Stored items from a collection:
┌────────

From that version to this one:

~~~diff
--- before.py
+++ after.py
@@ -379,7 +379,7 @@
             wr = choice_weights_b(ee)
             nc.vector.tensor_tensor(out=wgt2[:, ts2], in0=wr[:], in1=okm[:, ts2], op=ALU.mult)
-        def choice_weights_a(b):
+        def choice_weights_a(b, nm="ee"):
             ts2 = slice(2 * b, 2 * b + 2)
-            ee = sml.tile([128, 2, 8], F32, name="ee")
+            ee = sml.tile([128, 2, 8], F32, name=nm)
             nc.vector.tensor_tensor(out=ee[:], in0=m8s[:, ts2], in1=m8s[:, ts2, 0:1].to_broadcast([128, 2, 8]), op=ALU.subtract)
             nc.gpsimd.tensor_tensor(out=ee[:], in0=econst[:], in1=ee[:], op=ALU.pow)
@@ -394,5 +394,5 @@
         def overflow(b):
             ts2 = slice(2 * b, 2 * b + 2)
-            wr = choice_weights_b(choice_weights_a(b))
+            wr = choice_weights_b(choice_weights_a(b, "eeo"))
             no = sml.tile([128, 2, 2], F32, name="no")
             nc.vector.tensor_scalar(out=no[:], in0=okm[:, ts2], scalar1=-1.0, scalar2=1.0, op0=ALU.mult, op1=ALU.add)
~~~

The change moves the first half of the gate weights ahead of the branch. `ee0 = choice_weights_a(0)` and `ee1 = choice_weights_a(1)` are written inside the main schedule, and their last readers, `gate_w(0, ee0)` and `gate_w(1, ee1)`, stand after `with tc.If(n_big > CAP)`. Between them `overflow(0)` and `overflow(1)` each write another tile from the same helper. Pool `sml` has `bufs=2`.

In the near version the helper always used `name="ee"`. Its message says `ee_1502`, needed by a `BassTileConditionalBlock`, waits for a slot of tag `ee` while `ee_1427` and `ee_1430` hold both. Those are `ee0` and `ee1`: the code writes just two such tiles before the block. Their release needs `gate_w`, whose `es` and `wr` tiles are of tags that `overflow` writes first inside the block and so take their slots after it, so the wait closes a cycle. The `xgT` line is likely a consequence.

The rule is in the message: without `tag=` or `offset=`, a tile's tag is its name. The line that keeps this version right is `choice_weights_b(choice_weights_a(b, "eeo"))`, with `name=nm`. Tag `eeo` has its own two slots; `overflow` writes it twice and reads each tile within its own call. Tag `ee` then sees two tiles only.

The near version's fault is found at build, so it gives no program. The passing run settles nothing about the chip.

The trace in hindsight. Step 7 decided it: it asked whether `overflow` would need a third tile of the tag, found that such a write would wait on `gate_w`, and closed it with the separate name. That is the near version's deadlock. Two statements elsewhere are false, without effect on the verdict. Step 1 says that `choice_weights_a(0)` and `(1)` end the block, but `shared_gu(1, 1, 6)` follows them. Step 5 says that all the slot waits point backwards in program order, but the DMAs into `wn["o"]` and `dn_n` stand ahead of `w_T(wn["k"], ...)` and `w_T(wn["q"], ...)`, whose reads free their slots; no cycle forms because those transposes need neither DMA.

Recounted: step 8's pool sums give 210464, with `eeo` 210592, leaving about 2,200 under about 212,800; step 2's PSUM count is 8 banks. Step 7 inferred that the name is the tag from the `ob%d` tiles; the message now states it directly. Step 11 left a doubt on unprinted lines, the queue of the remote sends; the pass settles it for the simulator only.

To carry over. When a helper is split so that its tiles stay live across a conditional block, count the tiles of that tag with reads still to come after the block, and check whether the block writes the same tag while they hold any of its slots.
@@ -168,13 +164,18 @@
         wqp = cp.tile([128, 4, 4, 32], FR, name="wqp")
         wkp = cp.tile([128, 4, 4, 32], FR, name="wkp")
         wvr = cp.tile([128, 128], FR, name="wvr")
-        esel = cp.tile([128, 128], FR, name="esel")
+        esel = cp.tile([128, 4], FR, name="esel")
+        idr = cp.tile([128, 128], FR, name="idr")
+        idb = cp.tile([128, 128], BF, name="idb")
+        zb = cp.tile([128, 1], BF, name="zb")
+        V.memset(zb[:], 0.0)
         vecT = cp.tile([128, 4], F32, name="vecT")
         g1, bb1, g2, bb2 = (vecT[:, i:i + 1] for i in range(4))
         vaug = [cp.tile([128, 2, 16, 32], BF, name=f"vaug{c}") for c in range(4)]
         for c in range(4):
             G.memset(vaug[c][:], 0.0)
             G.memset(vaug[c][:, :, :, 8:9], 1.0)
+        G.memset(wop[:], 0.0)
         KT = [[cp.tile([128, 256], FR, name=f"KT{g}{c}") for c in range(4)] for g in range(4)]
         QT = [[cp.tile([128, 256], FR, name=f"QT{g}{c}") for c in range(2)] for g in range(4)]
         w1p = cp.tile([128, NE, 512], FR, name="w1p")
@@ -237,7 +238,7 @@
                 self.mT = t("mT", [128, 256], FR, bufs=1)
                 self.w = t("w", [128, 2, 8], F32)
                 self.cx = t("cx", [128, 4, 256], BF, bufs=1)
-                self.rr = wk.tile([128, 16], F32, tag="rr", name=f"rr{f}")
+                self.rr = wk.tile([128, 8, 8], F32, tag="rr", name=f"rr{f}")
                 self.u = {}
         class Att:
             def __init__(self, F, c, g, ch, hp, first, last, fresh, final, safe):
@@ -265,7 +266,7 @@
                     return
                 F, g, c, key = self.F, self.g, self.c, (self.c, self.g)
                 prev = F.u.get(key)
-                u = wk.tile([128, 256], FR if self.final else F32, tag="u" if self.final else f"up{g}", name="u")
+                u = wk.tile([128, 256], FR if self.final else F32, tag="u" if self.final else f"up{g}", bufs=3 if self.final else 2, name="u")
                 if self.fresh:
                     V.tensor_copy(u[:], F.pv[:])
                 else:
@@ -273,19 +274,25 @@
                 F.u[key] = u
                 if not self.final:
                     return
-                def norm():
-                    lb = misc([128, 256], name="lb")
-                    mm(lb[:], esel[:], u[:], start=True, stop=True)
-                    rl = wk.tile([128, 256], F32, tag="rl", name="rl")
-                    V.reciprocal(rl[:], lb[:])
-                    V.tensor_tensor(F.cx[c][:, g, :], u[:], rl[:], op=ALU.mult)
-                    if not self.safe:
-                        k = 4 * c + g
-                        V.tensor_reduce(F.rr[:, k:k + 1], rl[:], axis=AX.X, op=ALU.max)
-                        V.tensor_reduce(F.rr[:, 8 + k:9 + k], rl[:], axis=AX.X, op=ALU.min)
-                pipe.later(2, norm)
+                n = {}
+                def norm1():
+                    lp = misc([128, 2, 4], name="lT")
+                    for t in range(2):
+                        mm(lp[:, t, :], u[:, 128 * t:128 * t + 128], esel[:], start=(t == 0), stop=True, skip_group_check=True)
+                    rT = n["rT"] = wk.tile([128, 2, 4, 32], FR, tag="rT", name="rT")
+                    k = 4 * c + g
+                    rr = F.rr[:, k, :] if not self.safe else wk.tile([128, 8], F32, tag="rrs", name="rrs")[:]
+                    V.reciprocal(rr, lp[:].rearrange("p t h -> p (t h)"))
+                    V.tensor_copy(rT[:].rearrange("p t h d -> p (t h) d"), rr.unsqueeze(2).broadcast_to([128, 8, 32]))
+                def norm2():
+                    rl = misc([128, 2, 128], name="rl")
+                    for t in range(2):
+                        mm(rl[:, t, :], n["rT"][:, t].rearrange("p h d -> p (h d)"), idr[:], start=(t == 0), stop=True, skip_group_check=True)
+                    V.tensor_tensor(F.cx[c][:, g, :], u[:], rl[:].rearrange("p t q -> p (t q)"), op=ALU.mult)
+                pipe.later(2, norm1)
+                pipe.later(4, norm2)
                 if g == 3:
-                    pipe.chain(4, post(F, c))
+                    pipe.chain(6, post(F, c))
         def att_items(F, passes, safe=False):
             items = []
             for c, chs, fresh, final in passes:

└────────

Your reply should contain every record, unchanged and complete.

Task output:
From that version to this one:

~~~diff
--- before.py
+++ after.py
@@ -379,7 +379,7 @@
             wr = choice_weights_b(ee)
             nc.vector.tensor_tensor(out=wgt2[:, ts2], in0=wr[:], in1=okm[:, ts2], op=ALU.mult)
-        def choice_weights_a(b):
+        def choice_weights_a(b, nm="ee"):
             ts2 = slice(2 * b, 2 * b + 2)
-            ee = sml.tile([128, 2, 8], F32, name="ee")
+            ee = sml.tile([128, 2, 8], F32, name=nm)
             nc.vector.tensor_tensor(out=ee[:], in0=m8s[:, ts2], in1=m8s[:, ts2, 0:1].to_broadcast([128, 2, 8]), op=ALU.subtract)
             nc.gpsimd.tensor_tensor(out=ee[:], in0=econst[:], in1=ee[:], op=ALU.pow)
@@ -394,5 +394,5 @@
         def overflow(b):
             ts2 = slice(2 * b, 2 * b + 2)
-            wr = choice_weights_b(choice_weights_a(b))
+            wr = choice_weights_b(choice_weights_a(b, "eeo"))
             no = sml.tile([128, 2, 2], F32, name="no")
             nc.vector.tensor_scalar(out=no[:], in0=okm[:, ts2], scalar1=-1.0, scalar2=1.0, op0=ALU.mult, op1=ALU.add)
~~~

The change moves the first half of the gate weights ahead of the branch. `ee0 = choice_weights_a(0)` and `ee1 = choice_weights_a(1)` are written inside the main schedule, and their last readers, `gate_w(0, ee0)` and `gate_w(1, ee1)`, stand after `with tc.If(n_big > CAP)`. Between them `overflow(0)` and `overflow(1)` each write another tile from the same helper. Pool `sml` has `bufs=2`.

In the near version the helper always used `name="ee"`. Its message says `ee_1502`, needed by a `BassTileConditionalBlock`, waits for a slot of tag `ee` while `ee_1427` and `ee_1430` hold both. Those are `ee0` and `ee1`: the code writes just two such tiles before the block. Their release needs `gate_w`, whose `es` and `wr` tiles are of tags that `overflow` writes first inside the block and so take their slots after it, so the wait closes a cycle. The `xgT` line is likely a consequence.

The rule is in the message: without `tag=` or `offset=`, a tile's tag is its name. The line that keeps this version right is `choice_weights_b(choice_weights_a(b, "eeo"))`, with `name=nm`. Tag `eeo` has its own two slots; `overflow` writes it twice and reads each tile within its own call. Tag `ee` then sees two tiles only.

The near version's fault is found at build, so it gives no program. The passing run settles nothing about the chip.

The trace in hindsight. Step 7 decided it: it asked whether `overflow` would need a third tile of the tag, found that such a write would wait on `gate_w`, and closed it with the separate name. That is the near version's deadlock. Two statements elsewhere are false, without effect on the verdict. Step 1 says that `choice_weights_a(0)` and `(1)` end the block, but `shared_gu(1, 1, 6)` follows them. Step 5 says that all the slot waits point backwards in program order, but the DMAs into `wn["o"]` and `dn_n` stand ahead of `w_T(wn["k"], ...)` and `w_T(wn["q"], ...)`, whose reads free their slots; no cycle forms because those transposes need neither DMA.

Recounted: step 8's pool sums give 210464, with `eeo` 210592, leaving about 2,200 under about 212,800; step 2's PSUM count is 8 banks. Step 7 inferred that the name is the tag from the `ob%d` tiles; the message now states it directly. Step 11 left a doubt on unprinted lines, the queue of the remote sends; the pass settles it for the simulator only.

To carry over. When a helper is split so that its tiles stay live across a conditional block, count the tiles of that tag with reads still to come after the block, and check whether the block writes the same tag while they hold any of its slots.
@@ -168,13 +164,18 @@
         wqp = cp.tile([128, 4, 4, 32], FR, name="wqp")
         wkp = cp.tile([128, 4, 4, 32], FR, name="wkp")
         wvr = cp.tile([128, 128], FR, name="wvr")
-        esel = cp.tile([128, 128], FR, name="esel")
+        esel = cp.tile([128, 4], FR, name="esel")
+        idr = cp.tile([128, 128], FR, name="idr")
+        idb = cp.tile([128, 128], BF, name="idb")
+        zb = cp.tile([128, 1], BF, name="zb")
+        V.memset(zb[:], 0.0)
         vecT = cp.tile([128, 4], F32, name="vecT")
         g1, bb1, g2, bb2 = (vecT[:, i:i + 1] for i in range(4))
         vaug = [cp.tile([128, 2, 16, 32], BF, name=f"vaug{c}") for c in range(4)]
         for c in range(4):
             G.memset(vaug[c][:], 0.0)
             G.memset(vaug[c][:, :, :, 8:9], 1.0)
+        G.memset(wop[:], 0.0)
         KT = [[cp.tile([128, 256], FR, name=f"KT{g}{c}") for c in range(4)] for g in range(4)]
         QT = [[cp.tile([128, 256], FR, name=f"QT{g}{c}") for c in range(2)] for g in range(4)]
         w1p = cp.tile([128, NE, 512], FR, name="w1p")
@@ -237,7 +238,7 @@
                 self.mT = t("mT", [128, 256], FR, bufs=1)
                 self.w = t("w", [128, 2, 8], F32)
                 self.cx = t("cx", [128, 4, 256], BF, bufs=1)
-                self.rr = wk.tile([128, 16], F32, tag="rr", name=f"rr{f}")
+                self.rr = wk.tile([128, 8, 8], F32, tag="rr", name=f"rr{f}")
                 self.u = {}
         class Att:
             def __init__(self, F, c, g, ch, hp, first, last, fresh, final, safe):
@@ -265,7 +266,7 @@
                     return
                 F, g, c, key = self.F, self.g, self.c, (self.c, self.g)
                 prev = F.u.get(key)
-                u = wk.tile([128, 256], FR if self.final else F32, tag="u" if self.final else f"up{g}", name="u")
+                u = wk.tile([128, 256], FR if self.final else F32, tag="u" if self.final else f"up{g}", bufs=3 if self.final else 2, name="u")
                 if self.fresh:
                     V.tensor_copy(u[:], F.pv[:])
                 else:
@@ -273,19 +274,25 @@
                 F.u[key] = u
                 if not self.final:
                     return
-                def norm():
-                    lb = misc([128, 256], name="lb")
-                    mm(lb[:], esel[:], u[:], start=True, stop=True)
-                    rl = wk.tile([128, 256], F32, tag="rl", name="rl")
-                    V.reciprocal(rl[:], lb[:])
-                    V.tensor_tensor(F.cx[c][:, g, :], u[:], rl[:], op=ALU.mult)
-                    if not self.safe:
-                        k = 4 * c + g
-                        V.tensor_reduce(F.rr[:, k:k + 1], rl[:], axis=AX.X, op=ALU.max)
-                        V.tensor_reduce(F.rr[:, 8 + k:9 + k], rl[:], axis=AX.X, op=ALU.min)
-                pipe.later(2, norm)
+                n = {}
+                def norm1():
+                    lp = misc([128, 2, 4], name="lT")
+                    for t in range(2):
+                        mm(lp[:, t, :], u[:, 128 * t:128 * t + 128], esel[:], start=(t == 0), stop=True, skip_group_check=True)
+                    rT = n["rT"] = wk.tile([128, 2, 4, 32], FR, tag="rT", name="rT")
+                    k = 4 * c + g
+                    rr = F.rr[:, k, :] if not self.safe else wk.tile([128, 8], F32, tag="rrs", name="rrs")[:]
+                    V.reciprocal(rr, lp[:].rearrange("p t h -> p (t h)"))
+                    V.tensor_copy(rT[:].rearrange("p t h d -> p (t h) d"), rr.unsqueeze(2).broadcast_to([128, 8, 32]))
+                def norm2():
+                    rl = misc([128, 2, 128], name="rl")
+                    for t in range(2):
+                        mm(rl[:, t, :], n["rT"][:, t].rearrange("p h d -> p (h d)"), idr[:], start=(t == 0), stop=True, skip_group_check=True)
+                    V.tensor_tensor(F.cx[c][:, g, :], u[:], rl[:].rearrange("p t q -> p (t q)"), op=ALU.mult)
+                pipe.later(2, norm1)
+                pipe.later(4, norm2)
                 if g == 3:
-                    pipe.chain(4, post(F, c))
+                    pipe.chain(6, post(F, c))
         def att_items(F, passes, safe=False):
             items = []
             for c, chs, fresh, final in passes:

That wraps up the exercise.